The Northam Bridge is a road bridge across the River Itchen in Southampton, England, linking the suburbs of Northam and Bitterne Manor. The current bridge was the first major prestressed concrete road bridge to be built in the United Kingdom. The bridge carries the A3024 road as a dual carriageway, with two lanes on each carriageway.

==History==
Prior to the construction of the Northam Bridge, the southernmost bridge across the River Itchen was at Mansbridge. Mansbridge was the lowest crossing point of the river until the early 18th century, when the Itchen Ferry began operating between Woolston and St Mary's, downriver of Northam.

The Northam Bridge was the idea of David Lance, who acquired land in Bitterne and built Chessel House there in 1796. Realising that access to his land was poor, he encouraged the building of a bridge linking Bitterne Manor to Northam, together with roads from the bridge to Botley and a further bridge over the River Hamble in Bursledon (and onwards to Portsmouth), with the fork between the Bursledon and Botley roads passing close to Chessel House.

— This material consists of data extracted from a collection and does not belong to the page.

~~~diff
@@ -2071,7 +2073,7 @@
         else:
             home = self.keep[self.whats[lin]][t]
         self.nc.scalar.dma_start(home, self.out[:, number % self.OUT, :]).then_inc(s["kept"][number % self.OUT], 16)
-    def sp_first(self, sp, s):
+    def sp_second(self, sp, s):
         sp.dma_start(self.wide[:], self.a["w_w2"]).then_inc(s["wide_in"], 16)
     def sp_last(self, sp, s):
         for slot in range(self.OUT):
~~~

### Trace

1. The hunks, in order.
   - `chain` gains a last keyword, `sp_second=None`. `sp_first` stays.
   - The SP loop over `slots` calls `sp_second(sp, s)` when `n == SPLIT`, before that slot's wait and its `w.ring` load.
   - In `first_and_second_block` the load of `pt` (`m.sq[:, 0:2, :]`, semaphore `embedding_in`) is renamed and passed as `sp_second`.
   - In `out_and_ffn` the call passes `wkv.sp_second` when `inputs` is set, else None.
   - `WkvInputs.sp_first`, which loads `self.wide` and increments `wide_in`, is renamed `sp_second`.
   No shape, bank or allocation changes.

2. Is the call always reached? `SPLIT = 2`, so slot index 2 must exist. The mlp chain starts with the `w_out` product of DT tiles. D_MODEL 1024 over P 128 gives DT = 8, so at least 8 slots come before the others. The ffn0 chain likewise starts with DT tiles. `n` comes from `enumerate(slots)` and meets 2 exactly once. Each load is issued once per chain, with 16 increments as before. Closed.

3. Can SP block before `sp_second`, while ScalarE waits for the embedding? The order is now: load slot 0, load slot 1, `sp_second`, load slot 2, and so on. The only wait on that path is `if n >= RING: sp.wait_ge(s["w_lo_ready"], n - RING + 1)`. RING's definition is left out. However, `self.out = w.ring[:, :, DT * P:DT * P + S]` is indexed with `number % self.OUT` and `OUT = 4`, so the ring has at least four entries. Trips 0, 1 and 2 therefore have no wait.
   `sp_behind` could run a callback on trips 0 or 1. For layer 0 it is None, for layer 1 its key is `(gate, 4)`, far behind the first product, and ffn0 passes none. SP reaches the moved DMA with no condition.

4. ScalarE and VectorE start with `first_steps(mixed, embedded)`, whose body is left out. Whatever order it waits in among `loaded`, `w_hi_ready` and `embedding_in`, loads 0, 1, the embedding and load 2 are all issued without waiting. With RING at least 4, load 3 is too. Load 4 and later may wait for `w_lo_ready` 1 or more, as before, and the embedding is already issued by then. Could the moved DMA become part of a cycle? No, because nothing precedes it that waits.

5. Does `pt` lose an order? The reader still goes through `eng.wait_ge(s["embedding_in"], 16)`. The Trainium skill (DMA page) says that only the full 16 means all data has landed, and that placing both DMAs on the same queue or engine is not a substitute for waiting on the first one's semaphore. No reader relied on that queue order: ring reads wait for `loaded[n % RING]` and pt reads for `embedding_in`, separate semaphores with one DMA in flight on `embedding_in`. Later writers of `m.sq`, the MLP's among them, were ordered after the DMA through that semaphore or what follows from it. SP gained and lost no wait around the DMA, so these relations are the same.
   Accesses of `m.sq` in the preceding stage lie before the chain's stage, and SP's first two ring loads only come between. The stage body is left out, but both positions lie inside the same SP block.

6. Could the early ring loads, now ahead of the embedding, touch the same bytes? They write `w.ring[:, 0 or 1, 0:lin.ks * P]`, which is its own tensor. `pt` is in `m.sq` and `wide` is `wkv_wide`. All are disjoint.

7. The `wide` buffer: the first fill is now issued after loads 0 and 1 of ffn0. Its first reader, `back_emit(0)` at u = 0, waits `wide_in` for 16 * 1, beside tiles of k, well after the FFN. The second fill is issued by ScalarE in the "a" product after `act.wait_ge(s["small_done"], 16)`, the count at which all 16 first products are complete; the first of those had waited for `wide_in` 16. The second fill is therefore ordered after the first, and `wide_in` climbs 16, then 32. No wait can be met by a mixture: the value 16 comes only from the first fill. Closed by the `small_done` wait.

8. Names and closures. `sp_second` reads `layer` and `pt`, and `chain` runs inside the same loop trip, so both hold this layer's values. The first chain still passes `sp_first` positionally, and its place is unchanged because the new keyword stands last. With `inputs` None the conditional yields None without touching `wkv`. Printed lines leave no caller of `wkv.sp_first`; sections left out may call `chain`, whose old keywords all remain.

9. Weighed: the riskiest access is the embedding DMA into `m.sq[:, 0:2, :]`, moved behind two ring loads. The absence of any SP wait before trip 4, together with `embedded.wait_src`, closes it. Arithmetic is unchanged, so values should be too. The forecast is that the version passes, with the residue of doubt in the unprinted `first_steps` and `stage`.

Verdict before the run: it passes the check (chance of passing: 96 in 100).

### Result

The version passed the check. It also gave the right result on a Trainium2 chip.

The Northam Bridge Company was formed in 1796, funded mainly by Portsmouth businessmen.

The new route between Portsmouth and Southampton would be four miles (6 km) shorter than travelling via Mansbridge, and as a result the proposal to improve transport between the two important port cities was keenly supported by the Admiralty, especially since this was the time of the Napoleonic Wars. Consequently, when the Northam Bridge Company sought an act of Parliament to build a bridge, the Northam Bridge and Approaches Act 1796 (36 Geo. 3. c. 94) was passed quickly.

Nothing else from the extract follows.